In both cases, when the outage happened, having cocalc be hosted in multiple zones (but one regions, or in (2) one cloud), would not have been enough. I haven't had to deal with any other significant GCE outages that I can remember that weren't at least partly my fault. For what it is worth, I used to host cocalc both on premise and on GCE, but can no longer afford to do that.

jkaplowitz · on May 24, 2018

Last week's outage does look bad, and clearly would have severely impacted certain dynamic patterns of scaling, but "went down completely" does not match what's documented on that link: it prevented the creation of new GCE instances in us-east4 which required allocating/attaching new external IP addresses.

Of particular relevance to this thread, if you had a GKE cluster spun up in that region, that cluster would have continued unaffected based on that description.

GCP does have outages just like AWS does, but in recent years the impact is usually something constrained to certain products and use cases.

(Disclosure: I worked for GCP 2013-2015 but haven't worked for Google since then.)

alexbeloi · on May 24, 2018

Somebody on HN once mentioned maintaining duplicate/redundant deployment scripts for two different cloud providers. If one goes down you 'just' redeploy onto the other cloud provider. So you would be down for only as long as it takes to run a deployment and update dns.

Minimal additional recurring costs:

* duplicate storage (e.g. GCS and S3) * engineering cost of maintaining/testing multiple deployments (non-trivial)

This feels very much like a five 9's level optimization that I would not find easy to justify.

It might also be worth investigating how Netflix handles this issue.

caleblloyd · on May 24, 2018

What does a failover look like in Kubernetes? From the GCP Docs: [1]

> In the unlikely event of a zonal outage, you can failover your workload running on regional persistent disks to another zone using the force-attach command. The force-attach command allows you to attach the regional persistent disk to a standby VM instance even if the disk cannot be detached from the original VM due to its unavailability.

Does the kubernetes.io/gce-pd provisioner have the logic to detect a zone failure in GCP and call the "force-attach" command if a failover is needed? Or does it always try to do a "force-attach" if a normal attach call fails? How does it handle a split-brain scenario, where the disk is requested by two separate nodes in each zone?

[1] https://cloud.google.com/compute/docs/disks/#repds

brown9-2 · on May 24, 2018

Note that in https://cloud.google.com/solutions/using-kubernetes-engine-t... they only simulate a zone failure by deleting one zone's instance group.

whydid · on May 23, 2018

This is going to enable some very simple multi-region failover for k8s, and I'm excited to try it out!

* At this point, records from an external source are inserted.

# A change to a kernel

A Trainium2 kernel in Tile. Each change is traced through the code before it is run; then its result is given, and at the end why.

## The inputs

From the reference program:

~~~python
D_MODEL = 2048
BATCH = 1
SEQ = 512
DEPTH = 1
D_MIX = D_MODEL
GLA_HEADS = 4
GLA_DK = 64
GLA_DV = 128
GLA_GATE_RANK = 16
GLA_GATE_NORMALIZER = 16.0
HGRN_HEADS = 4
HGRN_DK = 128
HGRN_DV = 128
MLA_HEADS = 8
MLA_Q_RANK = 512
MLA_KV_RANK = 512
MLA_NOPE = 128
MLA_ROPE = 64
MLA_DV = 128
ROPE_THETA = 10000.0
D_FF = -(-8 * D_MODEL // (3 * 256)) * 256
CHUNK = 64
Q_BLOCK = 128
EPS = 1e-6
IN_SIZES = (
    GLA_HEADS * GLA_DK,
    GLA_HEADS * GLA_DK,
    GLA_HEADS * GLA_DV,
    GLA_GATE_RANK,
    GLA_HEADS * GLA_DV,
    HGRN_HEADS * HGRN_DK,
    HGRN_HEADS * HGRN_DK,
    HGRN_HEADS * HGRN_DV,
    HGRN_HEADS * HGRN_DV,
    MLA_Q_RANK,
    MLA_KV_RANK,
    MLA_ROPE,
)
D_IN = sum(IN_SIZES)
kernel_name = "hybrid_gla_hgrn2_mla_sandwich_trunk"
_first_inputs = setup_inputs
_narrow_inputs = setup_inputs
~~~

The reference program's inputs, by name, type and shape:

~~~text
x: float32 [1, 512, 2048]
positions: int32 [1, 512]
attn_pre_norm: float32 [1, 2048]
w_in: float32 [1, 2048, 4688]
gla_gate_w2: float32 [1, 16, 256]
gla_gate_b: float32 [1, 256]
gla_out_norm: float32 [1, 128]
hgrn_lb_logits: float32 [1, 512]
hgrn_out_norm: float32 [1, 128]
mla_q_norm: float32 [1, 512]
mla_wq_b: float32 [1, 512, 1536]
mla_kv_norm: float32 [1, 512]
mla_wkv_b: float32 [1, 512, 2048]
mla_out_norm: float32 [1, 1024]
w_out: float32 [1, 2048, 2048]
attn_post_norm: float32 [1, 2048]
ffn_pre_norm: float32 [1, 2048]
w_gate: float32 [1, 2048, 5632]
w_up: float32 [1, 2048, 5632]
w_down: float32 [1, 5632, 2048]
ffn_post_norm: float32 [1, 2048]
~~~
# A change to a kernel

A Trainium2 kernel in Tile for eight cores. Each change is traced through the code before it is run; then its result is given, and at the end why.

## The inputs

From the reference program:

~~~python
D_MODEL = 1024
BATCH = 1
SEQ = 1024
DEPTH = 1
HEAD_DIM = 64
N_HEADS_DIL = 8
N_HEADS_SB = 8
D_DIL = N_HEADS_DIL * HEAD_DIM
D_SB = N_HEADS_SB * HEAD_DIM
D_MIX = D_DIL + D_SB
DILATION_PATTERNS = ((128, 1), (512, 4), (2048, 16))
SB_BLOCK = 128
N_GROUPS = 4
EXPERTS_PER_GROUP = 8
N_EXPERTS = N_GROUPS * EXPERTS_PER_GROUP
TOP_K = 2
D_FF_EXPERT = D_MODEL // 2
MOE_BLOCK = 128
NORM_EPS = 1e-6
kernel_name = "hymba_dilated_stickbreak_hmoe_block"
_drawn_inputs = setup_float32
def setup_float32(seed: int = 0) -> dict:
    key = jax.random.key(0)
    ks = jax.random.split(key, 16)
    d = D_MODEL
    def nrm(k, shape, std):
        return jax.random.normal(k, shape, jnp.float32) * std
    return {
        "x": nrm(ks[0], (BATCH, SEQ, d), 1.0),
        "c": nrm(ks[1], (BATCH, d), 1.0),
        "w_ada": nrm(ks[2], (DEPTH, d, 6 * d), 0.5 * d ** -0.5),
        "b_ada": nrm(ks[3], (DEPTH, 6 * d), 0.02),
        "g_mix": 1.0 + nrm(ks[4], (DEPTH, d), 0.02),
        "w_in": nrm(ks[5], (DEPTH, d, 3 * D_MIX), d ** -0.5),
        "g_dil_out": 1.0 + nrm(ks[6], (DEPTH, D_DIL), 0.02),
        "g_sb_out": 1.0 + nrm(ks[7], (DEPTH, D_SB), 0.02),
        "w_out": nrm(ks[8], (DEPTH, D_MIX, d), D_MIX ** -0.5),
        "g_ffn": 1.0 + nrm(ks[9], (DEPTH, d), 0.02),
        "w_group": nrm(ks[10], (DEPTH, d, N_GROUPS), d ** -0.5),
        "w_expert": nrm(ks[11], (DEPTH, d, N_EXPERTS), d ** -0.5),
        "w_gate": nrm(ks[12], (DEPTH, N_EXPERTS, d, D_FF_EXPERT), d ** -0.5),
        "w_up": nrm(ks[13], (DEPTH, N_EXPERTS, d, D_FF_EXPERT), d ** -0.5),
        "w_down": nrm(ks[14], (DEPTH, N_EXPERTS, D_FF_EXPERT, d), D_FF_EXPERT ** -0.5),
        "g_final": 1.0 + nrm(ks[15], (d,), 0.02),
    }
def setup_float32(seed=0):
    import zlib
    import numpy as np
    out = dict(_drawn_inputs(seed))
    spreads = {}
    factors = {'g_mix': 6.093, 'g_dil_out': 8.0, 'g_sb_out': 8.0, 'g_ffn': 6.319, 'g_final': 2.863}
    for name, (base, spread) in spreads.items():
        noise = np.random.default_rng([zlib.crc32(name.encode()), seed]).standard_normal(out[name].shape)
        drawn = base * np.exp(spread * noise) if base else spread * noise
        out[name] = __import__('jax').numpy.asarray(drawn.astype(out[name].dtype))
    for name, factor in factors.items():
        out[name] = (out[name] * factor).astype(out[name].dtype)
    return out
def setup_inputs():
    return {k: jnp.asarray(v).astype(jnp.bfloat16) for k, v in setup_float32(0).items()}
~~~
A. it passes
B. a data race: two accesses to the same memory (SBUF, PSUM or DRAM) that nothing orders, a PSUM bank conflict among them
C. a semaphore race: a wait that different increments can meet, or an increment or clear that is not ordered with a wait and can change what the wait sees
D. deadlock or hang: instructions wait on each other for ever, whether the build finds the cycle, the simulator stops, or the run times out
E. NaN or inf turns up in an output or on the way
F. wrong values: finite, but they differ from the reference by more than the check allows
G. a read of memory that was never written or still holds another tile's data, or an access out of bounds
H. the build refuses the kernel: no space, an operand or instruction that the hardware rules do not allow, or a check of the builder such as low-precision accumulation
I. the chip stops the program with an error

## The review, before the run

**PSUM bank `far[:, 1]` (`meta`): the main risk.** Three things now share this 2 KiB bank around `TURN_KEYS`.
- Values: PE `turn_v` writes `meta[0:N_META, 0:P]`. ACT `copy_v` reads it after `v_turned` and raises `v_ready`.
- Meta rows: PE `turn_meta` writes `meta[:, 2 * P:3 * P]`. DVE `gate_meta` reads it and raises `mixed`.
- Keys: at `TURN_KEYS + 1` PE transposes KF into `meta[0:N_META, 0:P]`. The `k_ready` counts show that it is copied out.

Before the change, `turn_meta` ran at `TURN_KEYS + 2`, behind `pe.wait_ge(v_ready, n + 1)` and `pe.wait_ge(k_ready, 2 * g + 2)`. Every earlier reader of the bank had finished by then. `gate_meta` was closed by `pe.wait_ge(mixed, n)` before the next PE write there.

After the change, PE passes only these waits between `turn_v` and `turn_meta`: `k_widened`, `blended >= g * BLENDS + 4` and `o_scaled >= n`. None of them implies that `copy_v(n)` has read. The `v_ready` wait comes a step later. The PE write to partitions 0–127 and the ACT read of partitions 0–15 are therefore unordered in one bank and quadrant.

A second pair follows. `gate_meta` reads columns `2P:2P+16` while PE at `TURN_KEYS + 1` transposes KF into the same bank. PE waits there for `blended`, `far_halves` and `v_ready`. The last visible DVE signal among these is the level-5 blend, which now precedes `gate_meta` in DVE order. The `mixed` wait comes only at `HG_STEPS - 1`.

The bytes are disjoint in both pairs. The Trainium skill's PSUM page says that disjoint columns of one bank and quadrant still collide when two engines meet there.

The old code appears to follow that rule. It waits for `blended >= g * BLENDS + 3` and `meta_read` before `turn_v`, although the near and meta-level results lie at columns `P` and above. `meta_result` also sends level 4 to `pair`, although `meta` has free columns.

advisedwang · on May 23, 2018

I wonder what the performance hit from this is.

nimos · on May 23, 2018

https://cloud.google.com/compute/docs/disks/#introduction

Only difference in docs is 1/2 the write throughput per GB on SSDs. Latency is probably the real issue though. Kind of annoying that neither pricing or performance is even mentioned. Pricing is at a "promo" price of .24 a GB for SSD and .08 for standard.

thesandlord · on May 23, 2018

> Latency is probably the real issue though

Reads should be just as fast as zonal disks.

From the docs:

A write is acknowledged back to a VM only when it is durably persisted in both replicas. If one of the replicas is unavailable, Compute Engine only writes to the healthy replica. When the unhealthy replica is back up (as detected by Compute Engine), then it is transparently brought in sync with the healthy replica and the fully synchronous mode of operation resumes. This operation is transparent to a VM.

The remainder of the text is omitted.